Recrystallization in non-conventional microstructures of 316L stainless steel produced via laser powder-bed fusion: effect of particle coarsening kinetics

Alloys processed by laser powder-bed fusion show distinct microstructures composed of dislocation cells, dispersed nanoparticles, and columnar grains. Upon post-build annealing, such alloys show sluggish recrystallization kinetics compared to the conventionally processed counterpart. To understand this behavior, AISI 316L stainless steel samples were constructed using the island scan strategy. Rhodonite-like (MnSiO3) nanoparticles and dislocation cells are found within weakly-textured grains in the as-built condition. Upon isothermal annealing at 1150 degrees C (up to 2880 min), the nucleation of recrystallization occurs along the center of the melt pool, where nuclei sites, high stored elastic energy, and local large misorientation are found in the as-built condition. The low value of the Avrami coefficient (n = 1.16) can be explained based on the non-random distribution of nucleation sites. The local interaction of the recrystallization front with nanoparticles speeds up their coarsening causing the decrease of the ZenerSmith pinning force. This allows the progression of recrystallization in LPBF alloys, although sluggish.
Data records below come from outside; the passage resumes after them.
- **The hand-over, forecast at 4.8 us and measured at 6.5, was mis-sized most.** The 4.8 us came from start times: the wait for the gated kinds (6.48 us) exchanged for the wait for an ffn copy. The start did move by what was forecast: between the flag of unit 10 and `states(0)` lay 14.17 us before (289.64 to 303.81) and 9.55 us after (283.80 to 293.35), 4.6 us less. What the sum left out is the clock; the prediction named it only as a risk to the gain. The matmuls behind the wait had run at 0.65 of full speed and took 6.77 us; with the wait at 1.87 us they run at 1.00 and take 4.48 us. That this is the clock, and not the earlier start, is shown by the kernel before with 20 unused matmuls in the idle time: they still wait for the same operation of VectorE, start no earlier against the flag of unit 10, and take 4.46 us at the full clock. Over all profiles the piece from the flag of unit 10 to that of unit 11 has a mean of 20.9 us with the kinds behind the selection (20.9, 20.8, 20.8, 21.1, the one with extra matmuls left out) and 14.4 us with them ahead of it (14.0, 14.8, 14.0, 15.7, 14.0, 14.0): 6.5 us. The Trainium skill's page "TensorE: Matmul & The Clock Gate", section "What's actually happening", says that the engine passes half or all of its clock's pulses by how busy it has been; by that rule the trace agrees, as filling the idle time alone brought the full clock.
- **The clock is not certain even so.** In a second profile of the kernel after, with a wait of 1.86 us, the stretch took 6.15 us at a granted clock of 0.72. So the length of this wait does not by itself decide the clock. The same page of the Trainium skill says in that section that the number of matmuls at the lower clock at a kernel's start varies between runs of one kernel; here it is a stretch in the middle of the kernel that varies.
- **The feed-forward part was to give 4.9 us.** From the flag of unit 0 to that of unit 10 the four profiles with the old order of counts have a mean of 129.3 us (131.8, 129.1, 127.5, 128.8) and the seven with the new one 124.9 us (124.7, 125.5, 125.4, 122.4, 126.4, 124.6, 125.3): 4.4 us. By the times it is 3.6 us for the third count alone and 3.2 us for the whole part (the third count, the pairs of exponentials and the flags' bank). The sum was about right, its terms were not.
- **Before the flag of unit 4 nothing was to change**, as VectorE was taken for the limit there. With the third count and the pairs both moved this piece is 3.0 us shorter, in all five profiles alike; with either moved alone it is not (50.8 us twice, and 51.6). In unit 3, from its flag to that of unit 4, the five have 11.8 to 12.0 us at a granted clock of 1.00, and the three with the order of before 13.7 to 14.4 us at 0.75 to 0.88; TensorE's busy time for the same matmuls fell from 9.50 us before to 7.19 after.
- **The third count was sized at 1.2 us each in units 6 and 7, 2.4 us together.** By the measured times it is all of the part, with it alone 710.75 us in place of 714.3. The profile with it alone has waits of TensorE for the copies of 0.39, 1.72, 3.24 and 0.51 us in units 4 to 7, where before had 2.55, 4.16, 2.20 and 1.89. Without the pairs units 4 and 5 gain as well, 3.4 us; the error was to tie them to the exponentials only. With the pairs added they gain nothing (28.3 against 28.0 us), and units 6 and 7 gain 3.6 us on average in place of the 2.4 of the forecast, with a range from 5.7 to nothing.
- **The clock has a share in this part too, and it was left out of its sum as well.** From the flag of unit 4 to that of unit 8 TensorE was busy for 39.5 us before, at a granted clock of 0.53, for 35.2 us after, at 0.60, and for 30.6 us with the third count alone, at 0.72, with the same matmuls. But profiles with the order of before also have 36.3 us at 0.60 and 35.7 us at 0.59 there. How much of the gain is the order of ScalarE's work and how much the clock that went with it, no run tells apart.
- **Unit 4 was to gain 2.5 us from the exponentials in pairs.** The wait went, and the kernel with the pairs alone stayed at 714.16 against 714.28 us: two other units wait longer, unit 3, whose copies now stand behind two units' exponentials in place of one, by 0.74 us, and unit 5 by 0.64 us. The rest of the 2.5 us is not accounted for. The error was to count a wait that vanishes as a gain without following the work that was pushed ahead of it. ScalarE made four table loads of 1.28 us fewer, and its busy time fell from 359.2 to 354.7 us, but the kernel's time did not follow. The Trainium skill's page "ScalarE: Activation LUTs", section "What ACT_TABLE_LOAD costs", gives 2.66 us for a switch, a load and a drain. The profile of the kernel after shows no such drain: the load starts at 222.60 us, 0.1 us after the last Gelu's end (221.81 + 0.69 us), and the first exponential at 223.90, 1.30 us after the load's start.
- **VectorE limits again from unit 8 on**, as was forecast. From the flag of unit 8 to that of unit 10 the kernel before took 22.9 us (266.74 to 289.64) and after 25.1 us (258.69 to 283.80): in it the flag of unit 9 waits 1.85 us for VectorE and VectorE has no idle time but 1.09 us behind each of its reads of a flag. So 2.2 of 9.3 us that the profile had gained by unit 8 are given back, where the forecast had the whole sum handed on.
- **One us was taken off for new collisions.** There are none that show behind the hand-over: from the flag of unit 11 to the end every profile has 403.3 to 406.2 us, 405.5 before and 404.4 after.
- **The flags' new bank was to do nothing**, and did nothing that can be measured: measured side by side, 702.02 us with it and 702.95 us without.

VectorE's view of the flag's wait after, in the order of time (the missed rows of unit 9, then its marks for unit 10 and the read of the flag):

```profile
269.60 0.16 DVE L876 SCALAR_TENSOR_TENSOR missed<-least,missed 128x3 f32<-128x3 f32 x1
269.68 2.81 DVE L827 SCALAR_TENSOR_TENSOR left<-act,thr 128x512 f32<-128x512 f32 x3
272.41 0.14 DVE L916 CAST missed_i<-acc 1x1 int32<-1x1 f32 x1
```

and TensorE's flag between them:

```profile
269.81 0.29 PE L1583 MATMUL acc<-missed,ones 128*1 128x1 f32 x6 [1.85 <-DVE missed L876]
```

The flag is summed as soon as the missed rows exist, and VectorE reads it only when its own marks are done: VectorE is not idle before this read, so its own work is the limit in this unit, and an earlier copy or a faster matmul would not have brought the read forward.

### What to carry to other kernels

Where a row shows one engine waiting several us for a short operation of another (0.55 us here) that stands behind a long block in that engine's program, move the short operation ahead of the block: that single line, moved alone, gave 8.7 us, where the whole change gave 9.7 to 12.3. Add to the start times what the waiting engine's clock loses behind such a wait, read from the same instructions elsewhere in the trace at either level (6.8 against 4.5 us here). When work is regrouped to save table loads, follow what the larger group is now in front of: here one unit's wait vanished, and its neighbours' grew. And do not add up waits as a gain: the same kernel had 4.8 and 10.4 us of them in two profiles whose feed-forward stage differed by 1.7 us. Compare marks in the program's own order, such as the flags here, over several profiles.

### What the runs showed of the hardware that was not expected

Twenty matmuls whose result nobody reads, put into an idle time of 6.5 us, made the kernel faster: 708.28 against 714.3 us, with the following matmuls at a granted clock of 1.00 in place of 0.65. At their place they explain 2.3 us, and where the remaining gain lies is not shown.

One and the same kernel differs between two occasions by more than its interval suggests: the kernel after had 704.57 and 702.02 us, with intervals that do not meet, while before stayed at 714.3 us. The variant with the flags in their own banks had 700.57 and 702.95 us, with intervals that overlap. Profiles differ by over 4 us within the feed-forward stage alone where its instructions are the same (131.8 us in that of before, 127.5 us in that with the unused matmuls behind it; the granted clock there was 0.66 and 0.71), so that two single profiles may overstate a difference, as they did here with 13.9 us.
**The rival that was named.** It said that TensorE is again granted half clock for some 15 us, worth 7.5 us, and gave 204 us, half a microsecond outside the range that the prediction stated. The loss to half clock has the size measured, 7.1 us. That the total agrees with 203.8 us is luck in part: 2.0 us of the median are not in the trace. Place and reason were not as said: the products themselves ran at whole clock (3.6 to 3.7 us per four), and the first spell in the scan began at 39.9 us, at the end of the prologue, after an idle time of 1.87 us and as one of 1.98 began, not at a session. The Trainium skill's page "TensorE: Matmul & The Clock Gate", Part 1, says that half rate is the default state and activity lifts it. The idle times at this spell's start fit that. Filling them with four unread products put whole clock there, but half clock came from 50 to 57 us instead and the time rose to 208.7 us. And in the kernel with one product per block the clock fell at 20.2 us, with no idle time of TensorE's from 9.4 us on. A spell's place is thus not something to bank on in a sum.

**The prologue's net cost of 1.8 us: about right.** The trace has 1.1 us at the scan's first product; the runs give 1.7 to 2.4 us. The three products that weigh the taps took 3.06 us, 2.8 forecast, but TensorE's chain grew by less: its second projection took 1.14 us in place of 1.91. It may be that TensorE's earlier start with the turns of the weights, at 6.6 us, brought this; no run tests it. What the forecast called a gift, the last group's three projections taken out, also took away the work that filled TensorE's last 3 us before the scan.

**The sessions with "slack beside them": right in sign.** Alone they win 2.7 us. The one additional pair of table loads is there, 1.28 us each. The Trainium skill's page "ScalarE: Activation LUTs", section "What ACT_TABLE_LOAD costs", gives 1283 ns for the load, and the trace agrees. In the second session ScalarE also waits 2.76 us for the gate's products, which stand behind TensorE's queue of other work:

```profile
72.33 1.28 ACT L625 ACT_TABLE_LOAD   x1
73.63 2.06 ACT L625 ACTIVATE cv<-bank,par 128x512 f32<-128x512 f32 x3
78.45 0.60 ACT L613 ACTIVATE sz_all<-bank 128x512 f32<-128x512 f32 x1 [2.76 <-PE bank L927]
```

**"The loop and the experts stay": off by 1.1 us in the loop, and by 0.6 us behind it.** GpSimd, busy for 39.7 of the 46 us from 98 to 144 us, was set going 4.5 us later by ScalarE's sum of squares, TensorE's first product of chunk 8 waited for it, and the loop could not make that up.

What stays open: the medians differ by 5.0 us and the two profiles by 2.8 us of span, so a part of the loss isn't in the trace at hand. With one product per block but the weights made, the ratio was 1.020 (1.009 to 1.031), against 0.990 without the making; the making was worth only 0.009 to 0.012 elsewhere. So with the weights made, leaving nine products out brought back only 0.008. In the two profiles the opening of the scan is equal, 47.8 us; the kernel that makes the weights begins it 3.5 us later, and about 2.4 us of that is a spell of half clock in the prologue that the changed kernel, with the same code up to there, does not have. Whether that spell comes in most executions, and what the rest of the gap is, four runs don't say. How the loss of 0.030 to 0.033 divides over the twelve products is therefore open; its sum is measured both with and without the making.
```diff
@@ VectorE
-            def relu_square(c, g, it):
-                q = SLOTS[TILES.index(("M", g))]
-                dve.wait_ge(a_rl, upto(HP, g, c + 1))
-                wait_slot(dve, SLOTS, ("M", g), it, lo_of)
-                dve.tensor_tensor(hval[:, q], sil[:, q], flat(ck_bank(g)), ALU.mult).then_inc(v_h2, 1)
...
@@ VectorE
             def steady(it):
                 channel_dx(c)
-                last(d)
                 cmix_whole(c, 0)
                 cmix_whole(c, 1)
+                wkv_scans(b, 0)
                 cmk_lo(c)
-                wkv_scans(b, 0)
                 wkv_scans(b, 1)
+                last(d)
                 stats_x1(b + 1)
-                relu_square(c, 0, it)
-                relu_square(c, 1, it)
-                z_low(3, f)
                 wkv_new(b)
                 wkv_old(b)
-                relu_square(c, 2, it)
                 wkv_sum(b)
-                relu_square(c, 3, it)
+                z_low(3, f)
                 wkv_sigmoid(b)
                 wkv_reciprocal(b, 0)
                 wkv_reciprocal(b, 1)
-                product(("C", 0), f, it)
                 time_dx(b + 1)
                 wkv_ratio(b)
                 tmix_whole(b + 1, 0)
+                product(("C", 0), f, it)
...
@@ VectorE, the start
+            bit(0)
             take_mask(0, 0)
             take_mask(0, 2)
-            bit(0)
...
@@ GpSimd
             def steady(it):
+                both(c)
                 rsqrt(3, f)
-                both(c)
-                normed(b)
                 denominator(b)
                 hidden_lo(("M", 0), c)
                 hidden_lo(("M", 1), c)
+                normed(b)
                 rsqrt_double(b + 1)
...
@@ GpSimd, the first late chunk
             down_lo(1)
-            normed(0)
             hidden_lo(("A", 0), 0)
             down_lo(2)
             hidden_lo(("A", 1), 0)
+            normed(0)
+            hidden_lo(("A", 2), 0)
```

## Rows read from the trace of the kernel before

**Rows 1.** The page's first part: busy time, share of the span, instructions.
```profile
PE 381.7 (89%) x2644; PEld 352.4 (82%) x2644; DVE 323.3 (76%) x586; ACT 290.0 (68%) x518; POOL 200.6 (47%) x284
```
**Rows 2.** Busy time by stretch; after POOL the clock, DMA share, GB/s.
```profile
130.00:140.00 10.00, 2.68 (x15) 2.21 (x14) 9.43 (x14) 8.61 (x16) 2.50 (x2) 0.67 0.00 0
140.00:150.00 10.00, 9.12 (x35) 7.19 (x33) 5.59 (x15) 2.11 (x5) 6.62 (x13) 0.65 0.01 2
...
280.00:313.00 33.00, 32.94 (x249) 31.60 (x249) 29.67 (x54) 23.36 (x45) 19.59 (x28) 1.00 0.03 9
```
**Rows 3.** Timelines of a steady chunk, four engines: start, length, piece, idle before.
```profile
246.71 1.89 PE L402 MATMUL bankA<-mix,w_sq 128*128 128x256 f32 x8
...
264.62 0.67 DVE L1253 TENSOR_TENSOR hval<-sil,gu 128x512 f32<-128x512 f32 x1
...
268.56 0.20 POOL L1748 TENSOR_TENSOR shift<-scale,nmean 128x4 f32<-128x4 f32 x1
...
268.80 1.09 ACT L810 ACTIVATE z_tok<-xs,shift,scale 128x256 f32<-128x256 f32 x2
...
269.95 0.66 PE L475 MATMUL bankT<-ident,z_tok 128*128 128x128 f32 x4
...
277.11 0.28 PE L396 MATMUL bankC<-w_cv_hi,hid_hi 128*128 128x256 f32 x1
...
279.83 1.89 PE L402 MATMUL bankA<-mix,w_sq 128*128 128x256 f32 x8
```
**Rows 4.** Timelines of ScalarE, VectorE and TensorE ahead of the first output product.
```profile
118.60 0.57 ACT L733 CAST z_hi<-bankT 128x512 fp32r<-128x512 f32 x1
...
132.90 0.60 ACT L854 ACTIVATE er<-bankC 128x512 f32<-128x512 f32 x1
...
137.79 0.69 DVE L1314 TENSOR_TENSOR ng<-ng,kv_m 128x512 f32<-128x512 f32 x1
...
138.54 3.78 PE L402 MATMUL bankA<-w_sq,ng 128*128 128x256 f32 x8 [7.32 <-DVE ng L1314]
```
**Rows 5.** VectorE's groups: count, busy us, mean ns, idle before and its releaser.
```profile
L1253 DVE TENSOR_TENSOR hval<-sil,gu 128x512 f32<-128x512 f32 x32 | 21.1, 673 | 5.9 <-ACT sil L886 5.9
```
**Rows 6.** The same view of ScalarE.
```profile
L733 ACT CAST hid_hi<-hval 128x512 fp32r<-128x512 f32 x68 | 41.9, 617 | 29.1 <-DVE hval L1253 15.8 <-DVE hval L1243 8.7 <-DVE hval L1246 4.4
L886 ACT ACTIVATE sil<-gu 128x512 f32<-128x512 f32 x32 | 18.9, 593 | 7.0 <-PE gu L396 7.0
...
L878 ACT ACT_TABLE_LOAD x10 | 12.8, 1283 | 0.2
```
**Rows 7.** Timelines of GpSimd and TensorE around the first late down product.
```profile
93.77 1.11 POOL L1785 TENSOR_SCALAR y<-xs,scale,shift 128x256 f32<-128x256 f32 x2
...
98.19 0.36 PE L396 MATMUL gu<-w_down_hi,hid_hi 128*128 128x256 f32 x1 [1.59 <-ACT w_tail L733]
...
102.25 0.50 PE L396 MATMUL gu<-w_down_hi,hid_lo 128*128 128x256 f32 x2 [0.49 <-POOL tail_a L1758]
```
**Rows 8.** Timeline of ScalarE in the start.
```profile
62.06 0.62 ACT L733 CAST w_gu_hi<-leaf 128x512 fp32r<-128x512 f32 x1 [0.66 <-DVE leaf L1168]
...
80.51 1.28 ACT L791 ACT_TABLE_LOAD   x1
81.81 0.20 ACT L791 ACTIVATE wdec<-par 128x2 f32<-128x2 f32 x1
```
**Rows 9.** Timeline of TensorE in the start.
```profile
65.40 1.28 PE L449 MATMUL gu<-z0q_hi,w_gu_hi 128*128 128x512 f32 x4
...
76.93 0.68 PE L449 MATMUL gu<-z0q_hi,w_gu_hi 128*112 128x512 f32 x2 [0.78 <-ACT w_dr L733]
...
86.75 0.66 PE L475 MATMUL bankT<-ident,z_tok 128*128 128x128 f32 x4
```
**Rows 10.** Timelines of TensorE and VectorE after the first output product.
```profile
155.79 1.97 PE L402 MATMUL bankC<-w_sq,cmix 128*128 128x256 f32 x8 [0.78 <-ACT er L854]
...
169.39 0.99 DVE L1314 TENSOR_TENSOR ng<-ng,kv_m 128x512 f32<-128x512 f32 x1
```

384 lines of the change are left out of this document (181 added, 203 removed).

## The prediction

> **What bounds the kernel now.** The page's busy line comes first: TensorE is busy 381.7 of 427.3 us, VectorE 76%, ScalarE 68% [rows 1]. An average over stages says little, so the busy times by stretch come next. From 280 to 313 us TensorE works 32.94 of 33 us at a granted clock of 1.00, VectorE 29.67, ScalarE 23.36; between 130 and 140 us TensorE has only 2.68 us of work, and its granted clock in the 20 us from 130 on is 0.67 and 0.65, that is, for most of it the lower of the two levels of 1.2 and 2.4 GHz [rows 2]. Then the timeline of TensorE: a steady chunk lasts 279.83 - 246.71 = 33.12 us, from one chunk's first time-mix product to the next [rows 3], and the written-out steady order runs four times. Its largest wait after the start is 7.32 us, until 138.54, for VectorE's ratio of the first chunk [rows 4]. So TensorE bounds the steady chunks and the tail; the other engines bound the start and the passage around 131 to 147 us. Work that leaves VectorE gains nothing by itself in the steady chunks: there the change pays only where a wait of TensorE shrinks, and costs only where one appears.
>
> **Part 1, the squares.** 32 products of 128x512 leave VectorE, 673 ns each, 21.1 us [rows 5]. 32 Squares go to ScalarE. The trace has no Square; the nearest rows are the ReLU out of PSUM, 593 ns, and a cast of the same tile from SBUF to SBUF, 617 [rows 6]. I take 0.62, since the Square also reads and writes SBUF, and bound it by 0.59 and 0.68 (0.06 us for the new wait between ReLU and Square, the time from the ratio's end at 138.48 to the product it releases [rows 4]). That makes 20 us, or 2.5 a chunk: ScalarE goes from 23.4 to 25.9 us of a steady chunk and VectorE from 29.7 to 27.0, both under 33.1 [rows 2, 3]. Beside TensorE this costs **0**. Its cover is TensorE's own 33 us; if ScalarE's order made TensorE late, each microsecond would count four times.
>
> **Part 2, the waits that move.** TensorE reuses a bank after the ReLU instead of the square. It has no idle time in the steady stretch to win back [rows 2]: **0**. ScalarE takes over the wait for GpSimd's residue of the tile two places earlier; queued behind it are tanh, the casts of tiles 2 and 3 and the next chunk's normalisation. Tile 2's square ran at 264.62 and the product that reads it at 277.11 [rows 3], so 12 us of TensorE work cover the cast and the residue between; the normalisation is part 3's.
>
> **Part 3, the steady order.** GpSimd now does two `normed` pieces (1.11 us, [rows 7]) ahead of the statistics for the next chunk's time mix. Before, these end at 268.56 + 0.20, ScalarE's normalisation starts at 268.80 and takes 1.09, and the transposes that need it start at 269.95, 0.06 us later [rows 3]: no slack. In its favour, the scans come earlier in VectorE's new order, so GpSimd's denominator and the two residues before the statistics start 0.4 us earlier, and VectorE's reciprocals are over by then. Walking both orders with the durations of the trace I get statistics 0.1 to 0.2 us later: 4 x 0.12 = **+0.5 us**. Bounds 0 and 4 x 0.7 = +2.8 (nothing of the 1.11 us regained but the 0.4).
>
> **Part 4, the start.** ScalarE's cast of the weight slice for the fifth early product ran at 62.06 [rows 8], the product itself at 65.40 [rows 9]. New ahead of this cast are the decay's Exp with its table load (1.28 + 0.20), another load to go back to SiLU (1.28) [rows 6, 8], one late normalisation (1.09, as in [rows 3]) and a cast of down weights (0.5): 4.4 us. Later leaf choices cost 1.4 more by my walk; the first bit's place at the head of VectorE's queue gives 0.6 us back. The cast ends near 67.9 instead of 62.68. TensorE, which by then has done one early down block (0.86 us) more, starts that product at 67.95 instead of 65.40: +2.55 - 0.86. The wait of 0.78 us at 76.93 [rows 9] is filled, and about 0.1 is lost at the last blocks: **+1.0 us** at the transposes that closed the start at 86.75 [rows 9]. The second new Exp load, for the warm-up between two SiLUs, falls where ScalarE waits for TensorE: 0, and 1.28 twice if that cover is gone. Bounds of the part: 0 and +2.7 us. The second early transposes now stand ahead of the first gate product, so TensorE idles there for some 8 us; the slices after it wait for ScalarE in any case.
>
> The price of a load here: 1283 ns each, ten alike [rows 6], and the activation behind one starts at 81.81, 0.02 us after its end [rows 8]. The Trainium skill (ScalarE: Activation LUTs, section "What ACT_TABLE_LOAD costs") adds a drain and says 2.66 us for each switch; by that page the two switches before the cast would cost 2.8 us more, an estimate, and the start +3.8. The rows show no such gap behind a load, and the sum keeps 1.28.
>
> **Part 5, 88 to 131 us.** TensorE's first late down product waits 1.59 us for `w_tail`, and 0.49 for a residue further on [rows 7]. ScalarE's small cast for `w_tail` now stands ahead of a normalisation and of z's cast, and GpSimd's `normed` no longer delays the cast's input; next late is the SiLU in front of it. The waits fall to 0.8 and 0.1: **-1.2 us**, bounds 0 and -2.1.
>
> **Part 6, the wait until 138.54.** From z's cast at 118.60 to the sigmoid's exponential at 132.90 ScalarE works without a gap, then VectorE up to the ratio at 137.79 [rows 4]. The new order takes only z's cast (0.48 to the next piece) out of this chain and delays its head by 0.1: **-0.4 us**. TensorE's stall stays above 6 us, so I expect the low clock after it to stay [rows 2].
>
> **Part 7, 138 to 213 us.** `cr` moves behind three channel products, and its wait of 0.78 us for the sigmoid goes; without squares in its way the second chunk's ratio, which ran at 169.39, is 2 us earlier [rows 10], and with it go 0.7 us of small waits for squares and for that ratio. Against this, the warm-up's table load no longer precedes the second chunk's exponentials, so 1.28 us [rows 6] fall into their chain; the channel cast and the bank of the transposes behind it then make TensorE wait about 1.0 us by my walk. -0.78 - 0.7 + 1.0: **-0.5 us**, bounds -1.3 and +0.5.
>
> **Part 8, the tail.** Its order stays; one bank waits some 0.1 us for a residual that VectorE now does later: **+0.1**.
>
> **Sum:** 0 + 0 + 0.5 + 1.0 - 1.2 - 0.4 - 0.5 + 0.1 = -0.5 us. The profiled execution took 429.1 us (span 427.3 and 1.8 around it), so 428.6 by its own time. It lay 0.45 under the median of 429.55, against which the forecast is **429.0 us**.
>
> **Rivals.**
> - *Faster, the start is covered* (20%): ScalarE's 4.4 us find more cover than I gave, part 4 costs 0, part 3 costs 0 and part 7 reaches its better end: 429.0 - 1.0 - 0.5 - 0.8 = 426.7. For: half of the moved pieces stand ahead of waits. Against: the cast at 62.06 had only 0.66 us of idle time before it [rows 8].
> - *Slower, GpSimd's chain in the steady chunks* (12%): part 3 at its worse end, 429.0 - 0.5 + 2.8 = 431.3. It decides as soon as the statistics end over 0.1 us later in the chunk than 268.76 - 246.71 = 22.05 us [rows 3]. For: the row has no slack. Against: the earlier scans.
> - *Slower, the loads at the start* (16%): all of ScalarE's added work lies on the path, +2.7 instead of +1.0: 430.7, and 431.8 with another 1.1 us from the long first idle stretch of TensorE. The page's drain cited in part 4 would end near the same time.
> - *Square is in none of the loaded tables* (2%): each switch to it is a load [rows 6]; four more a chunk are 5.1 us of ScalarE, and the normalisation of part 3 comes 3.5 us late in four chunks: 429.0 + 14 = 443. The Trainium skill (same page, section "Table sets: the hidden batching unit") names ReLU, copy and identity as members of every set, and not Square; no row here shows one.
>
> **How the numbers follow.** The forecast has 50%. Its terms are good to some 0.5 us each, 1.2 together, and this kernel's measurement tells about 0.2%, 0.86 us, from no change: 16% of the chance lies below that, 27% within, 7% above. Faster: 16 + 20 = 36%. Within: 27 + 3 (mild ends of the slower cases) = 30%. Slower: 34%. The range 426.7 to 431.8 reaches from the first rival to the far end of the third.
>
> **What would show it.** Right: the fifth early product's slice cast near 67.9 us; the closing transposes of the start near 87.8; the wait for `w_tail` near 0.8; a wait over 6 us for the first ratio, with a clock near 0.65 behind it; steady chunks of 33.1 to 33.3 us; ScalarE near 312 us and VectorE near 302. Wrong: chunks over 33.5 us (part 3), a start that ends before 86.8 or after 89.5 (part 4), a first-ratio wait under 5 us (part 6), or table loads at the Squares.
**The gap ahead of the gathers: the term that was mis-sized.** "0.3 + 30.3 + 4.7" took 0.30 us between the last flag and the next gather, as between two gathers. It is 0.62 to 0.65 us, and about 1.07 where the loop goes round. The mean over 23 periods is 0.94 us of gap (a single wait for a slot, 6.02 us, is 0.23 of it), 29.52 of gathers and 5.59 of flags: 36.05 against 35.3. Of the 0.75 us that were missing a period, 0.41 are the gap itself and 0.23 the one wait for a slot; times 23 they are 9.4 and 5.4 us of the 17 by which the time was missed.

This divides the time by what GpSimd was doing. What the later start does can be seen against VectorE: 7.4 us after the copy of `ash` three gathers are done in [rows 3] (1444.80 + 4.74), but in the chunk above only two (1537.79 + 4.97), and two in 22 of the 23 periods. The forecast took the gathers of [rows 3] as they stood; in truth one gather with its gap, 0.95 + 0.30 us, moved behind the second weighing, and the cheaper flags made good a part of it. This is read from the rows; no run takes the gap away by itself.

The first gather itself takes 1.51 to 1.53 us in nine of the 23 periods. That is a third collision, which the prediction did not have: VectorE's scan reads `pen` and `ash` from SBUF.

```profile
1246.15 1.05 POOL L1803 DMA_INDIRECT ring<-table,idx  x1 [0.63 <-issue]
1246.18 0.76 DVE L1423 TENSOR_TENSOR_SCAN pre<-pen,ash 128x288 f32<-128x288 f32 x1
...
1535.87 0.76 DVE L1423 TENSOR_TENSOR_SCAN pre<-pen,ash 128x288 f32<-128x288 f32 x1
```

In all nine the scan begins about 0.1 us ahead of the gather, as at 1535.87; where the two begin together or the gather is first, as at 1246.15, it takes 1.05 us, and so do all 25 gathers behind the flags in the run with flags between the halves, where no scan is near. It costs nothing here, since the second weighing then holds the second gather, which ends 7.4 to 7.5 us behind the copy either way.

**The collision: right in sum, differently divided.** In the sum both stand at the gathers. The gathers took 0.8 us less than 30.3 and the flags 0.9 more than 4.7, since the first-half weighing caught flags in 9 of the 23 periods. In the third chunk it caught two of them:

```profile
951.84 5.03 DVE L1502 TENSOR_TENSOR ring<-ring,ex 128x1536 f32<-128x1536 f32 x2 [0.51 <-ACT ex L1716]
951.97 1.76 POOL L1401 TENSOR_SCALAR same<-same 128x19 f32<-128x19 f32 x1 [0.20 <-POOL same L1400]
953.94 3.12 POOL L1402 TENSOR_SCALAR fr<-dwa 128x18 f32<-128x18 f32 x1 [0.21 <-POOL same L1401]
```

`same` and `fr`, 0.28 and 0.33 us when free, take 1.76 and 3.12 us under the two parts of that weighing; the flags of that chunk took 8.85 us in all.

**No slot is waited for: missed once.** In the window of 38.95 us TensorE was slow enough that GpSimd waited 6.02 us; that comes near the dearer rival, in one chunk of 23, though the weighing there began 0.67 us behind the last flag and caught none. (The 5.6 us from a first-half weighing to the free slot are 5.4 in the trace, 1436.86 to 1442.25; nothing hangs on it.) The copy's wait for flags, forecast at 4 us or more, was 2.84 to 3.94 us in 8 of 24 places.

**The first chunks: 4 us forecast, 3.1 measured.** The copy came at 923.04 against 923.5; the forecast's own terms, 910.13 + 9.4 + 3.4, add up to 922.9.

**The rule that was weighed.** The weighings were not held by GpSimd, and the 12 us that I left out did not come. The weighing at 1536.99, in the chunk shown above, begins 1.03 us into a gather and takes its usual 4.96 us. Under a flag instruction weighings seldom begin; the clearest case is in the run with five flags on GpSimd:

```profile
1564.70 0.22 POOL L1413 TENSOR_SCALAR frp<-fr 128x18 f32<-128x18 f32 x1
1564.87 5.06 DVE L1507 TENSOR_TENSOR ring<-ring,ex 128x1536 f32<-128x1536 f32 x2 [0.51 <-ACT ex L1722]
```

These results allow us to understand the progress of recrystallization in LPBF 316L stainless steel, shedding light on the nucleation mechanisms and on the competition between driving and dragging pressures in non-conventional microstructures. They also help to understand the most relevant microstructural aspects applicable for tuning microstructures and designing new LPBF alloys. [GRAPHICS] .

Automated summary

Alloys processed by laser powder-bed fusion exhibit distinct microstructures, including dislocation cells, dispersed nanoparticles, and columnar grains. These alloys show sluggish recrystallization kinetics compared to conventionally processed counterparts. This study investigates the progress of recrystallization in LPBF 316L stainless steel and sheds light on the nucleation mechanisms and competition between driving and dragging pressures in non-conventional microstructures.